Caveolin-1 (Cav-1) functions as a scaffold or platform for many molecules involved in signal transduction. However, the expression and function of Cav-1 in the immune system has been controversial. Here, we show that Cav-1 mRNA and protein is indeed expressed in murine B-lymphocytes in a regulated manner in response to LPS. Cav-1 deficient mice displayed reduced levels of antibody in their serum. In order to examine the role of Cav-1 in the development of immunoglobulin-mediated immune responses, we immunized wild-type and Cav-1 deficient mice with thymus-dependent and thymus independent antigens. Our results show that Cav-1 deficient mice have a normal response to thymus-dependent antigens, but have a reduced response to both type I and type II thymus independent antigens.
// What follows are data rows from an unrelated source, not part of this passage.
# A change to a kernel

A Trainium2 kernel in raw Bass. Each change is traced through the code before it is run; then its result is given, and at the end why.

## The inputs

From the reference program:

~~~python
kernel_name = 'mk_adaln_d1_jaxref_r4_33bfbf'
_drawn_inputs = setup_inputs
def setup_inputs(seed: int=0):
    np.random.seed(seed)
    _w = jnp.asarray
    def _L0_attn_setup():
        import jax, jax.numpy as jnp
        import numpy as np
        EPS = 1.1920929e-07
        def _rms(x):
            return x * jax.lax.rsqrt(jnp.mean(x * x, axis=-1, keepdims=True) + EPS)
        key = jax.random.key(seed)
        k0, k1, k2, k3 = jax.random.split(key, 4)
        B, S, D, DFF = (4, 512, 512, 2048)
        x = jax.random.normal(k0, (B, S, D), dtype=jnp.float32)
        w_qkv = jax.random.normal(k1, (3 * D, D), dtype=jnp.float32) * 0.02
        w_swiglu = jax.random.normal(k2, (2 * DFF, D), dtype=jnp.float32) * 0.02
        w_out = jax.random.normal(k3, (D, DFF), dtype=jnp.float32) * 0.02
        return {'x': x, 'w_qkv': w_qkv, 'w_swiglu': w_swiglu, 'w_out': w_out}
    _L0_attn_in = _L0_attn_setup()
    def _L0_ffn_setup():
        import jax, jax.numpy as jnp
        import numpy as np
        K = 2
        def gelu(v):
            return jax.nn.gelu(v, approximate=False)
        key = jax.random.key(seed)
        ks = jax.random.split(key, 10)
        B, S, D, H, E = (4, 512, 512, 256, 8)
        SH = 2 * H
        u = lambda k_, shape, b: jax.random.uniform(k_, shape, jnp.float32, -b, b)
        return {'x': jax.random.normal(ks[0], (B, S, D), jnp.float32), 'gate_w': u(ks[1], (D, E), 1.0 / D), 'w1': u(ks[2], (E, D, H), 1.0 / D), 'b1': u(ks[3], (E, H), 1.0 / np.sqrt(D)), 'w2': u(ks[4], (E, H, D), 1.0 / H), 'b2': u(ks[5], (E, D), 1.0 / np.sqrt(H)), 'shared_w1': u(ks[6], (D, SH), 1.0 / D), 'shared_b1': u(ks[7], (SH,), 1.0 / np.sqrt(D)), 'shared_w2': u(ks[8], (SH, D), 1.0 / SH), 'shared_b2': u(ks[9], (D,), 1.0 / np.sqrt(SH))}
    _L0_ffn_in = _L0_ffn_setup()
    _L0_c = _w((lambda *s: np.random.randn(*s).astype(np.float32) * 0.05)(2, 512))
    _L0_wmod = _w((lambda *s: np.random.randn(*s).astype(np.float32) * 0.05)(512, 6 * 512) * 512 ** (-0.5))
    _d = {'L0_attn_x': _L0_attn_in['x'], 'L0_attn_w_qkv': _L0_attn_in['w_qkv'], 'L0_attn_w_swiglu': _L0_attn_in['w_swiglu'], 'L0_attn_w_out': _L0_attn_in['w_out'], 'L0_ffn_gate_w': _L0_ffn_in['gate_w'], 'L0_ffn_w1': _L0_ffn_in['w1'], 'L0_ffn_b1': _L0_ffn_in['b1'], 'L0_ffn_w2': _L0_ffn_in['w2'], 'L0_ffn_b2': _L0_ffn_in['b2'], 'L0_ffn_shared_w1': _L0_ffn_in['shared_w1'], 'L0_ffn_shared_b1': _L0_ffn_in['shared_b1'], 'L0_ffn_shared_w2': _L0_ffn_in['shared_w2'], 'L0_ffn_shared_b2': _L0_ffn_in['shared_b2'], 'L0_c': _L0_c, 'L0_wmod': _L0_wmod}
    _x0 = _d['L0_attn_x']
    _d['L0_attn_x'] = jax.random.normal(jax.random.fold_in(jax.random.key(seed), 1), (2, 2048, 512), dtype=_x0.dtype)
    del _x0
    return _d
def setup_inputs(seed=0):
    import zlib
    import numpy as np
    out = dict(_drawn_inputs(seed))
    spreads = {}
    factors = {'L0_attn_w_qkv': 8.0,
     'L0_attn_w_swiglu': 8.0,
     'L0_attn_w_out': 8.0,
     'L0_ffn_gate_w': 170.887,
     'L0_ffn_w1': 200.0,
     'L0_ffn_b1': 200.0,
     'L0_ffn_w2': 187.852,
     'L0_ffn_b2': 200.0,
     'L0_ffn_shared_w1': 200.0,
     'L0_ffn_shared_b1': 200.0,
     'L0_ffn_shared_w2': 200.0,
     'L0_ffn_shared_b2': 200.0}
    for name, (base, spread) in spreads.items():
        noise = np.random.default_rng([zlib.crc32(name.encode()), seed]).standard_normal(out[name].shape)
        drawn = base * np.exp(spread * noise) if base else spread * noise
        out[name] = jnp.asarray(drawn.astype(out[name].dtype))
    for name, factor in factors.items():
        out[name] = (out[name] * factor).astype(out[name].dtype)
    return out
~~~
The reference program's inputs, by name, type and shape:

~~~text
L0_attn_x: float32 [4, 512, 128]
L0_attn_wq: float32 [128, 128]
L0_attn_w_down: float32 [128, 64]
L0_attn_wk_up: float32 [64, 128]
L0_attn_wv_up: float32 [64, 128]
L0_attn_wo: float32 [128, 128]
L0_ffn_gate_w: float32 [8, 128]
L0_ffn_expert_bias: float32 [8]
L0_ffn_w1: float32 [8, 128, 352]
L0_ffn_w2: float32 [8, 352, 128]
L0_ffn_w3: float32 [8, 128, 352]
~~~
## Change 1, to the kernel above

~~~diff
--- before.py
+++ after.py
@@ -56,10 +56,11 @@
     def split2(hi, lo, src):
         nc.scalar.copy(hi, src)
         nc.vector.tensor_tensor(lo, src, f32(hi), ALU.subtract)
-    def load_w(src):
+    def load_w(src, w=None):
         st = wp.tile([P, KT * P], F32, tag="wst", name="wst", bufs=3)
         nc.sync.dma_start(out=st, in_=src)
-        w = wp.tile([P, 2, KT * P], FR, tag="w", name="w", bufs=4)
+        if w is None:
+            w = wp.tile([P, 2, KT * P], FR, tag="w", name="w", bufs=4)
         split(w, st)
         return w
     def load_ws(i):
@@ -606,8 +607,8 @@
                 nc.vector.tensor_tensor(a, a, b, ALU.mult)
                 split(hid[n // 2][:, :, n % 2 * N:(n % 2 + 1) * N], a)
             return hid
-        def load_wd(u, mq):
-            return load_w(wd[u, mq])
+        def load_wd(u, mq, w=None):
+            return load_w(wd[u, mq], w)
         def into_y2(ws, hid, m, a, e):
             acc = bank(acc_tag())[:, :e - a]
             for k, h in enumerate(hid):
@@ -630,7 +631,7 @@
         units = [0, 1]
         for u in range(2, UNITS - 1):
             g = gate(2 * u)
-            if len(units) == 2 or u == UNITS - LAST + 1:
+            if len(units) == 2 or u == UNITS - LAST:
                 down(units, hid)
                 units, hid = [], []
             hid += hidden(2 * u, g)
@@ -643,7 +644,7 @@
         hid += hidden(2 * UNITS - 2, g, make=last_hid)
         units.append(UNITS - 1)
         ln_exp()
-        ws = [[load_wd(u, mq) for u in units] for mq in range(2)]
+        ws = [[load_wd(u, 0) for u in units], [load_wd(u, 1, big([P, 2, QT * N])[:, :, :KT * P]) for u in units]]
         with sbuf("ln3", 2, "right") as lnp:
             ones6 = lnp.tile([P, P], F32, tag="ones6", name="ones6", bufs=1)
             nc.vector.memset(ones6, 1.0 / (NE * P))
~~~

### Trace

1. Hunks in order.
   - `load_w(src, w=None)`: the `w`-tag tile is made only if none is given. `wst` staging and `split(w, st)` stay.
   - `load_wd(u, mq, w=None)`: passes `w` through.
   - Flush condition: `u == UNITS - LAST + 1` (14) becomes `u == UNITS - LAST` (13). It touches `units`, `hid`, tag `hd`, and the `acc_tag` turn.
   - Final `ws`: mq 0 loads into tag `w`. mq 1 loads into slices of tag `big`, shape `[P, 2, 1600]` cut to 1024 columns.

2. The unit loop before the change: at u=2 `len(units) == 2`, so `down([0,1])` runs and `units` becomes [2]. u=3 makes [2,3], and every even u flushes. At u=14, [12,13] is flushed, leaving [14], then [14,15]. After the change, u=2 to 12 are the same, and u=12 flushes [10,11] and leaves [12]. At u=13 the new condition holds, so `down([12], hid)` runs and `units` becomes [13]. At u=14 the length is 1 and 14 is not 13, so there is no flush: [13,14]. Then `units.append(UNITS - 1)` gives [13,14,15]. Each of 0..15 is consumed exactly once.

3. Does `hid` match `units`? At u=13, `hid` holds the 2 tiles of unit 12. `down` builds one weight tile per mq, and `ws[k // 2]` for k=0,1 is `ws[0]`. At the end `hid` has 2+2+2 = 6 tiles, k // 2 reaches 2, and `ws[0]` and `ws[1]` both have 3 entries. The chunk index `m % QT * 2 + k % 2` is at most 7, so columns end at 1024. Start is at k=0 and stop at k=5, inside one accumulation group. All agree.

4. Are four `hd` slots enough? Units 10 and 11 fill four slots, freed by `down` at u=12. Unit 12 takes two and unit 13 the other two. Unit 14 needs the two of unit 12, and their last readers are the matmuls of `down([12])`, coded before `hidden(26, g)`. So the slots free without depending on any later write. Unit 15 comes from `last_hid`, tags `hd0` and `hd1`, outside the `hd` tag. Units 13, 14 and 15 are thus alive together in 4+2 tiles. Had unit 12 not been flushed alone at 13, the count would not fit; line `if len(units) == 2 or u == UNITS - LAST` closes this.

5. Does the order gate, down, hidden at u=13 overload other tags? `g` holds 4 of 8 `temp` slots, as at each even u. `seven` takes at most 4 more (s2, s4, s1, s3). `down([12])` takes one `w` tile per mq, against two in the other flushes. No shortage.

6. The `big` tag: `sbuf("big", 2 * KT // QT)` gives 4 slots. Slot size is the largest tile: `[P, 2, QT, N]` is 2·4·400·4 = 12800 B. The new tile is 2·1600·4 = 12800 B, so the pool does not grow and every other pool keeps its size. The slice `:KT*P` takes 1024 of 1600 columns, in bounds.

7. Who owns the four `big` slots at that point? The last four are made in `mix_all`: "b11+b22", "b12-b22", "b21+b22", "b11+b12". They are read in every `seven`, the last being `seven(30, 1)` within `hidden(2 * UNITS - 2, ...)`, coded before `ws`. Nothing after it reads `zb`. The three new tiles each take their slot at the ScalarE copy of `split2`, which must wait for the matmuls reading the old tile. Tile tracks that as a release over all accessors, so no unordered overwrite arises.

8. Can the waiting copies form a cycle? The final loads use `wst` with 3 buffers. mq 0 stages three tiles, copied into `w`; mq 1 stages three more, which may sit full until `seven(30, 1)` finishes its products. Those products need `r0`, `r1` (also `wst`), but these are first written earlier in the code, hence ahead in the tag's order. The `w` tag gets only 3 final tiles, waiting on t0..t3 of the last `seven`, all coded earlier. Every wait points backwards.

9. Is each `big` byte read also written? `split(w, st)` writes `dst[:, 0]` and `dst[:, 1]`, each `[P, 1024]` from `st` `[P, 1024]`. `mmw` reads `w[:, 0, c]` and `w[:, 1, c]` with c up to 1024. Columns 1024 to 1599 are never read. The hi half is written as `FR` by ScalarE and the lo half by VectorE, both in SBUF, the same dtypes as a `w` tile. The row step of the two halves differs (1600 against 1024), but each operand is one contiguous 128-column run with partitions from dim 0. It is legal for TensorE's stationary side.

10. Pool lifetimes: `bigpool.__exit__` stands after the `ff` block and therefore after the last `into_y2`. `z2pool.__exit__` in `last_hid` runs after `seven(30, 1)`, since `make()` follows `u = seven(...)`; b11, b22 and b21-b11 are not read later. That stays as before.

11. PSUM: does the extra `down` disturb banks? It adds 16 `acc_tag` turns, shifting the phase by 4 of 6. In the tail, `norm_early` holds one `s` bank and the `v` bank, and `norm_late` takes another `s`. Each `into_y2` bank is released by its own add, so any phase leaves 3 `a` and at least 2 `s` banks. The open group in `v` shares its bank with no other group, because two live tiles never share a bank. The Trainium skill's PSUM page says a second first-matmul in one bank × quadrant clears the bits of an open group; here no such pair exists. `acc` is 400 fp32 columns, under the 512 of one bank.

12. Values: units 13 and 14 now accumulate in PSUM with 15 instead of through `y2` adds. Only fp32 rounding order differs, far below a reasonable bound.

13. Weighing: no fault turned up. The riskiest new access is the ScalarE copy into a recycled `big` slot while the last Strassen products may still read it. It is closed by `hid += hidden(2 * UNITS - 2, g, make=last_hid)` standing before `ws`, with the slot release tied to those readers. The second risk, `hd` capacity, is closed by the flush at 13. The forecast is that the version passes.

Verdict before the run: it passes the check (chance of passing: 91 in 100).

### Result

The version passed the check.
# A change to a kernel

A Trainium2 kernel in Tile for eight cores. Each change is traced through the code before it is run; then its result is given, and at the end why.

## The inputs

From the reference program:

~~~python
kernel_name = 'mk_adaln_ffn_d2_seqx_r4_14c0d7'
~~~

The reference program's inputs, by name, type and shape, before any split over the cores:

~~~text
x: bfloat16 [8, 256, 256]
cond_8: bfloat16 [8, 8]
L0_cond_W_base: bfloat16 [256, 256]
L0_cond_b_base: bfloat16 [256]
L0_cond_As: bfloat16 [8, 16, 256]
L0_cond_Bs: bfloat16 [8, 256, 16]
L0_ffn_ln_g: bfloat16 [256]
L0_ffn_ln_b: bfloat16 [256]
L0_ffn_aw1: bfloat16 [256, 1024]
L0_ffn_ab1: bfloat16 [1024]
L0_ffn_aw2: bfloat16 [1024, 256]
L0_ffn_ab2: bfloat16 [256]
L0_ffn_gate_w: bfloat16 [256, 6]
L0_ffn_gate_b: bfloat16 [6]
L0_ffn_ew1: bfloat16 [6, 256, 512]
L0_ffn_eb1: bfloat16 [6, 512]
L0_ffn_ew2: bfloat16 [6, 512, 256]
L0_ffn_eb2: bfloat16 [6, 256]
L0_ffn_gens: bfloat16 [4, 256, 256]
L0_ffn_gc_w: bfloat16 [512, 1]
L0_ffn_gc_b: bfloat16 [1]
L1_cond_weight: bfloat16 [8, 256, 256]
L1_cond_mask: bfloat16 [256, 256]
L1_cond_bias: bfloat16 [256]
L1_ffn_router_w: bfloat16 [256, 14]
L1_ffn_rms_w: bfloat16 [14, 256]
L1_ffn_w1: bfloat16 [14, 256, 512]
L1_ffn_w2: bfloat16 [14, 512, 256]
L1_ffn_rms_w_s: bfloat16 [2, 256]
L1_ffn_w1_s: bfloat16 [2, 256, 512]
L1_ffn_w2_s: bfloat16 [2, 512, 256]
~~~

However, lymphocyte populations in the spleen and peritoneum were not altered and no changes were observed in splenic architecture. Caveolin-1 deficient B-lymphocytes did not display altered proliferation in response to different stimuli. However, we found that Cav-1 deficient B cells have reduced IgG3 secretion in vitro in response to LPS. Finally, we also demonstrate that human plasma cells (mature B lymphocytes) express Cav-1 in vivo. Taken, together these results provide convincing evidence for the expression of Cav-1 in activated B-lymphocytes and demonstrate a role for Cav-1 in the development of thymus-independent immune responses.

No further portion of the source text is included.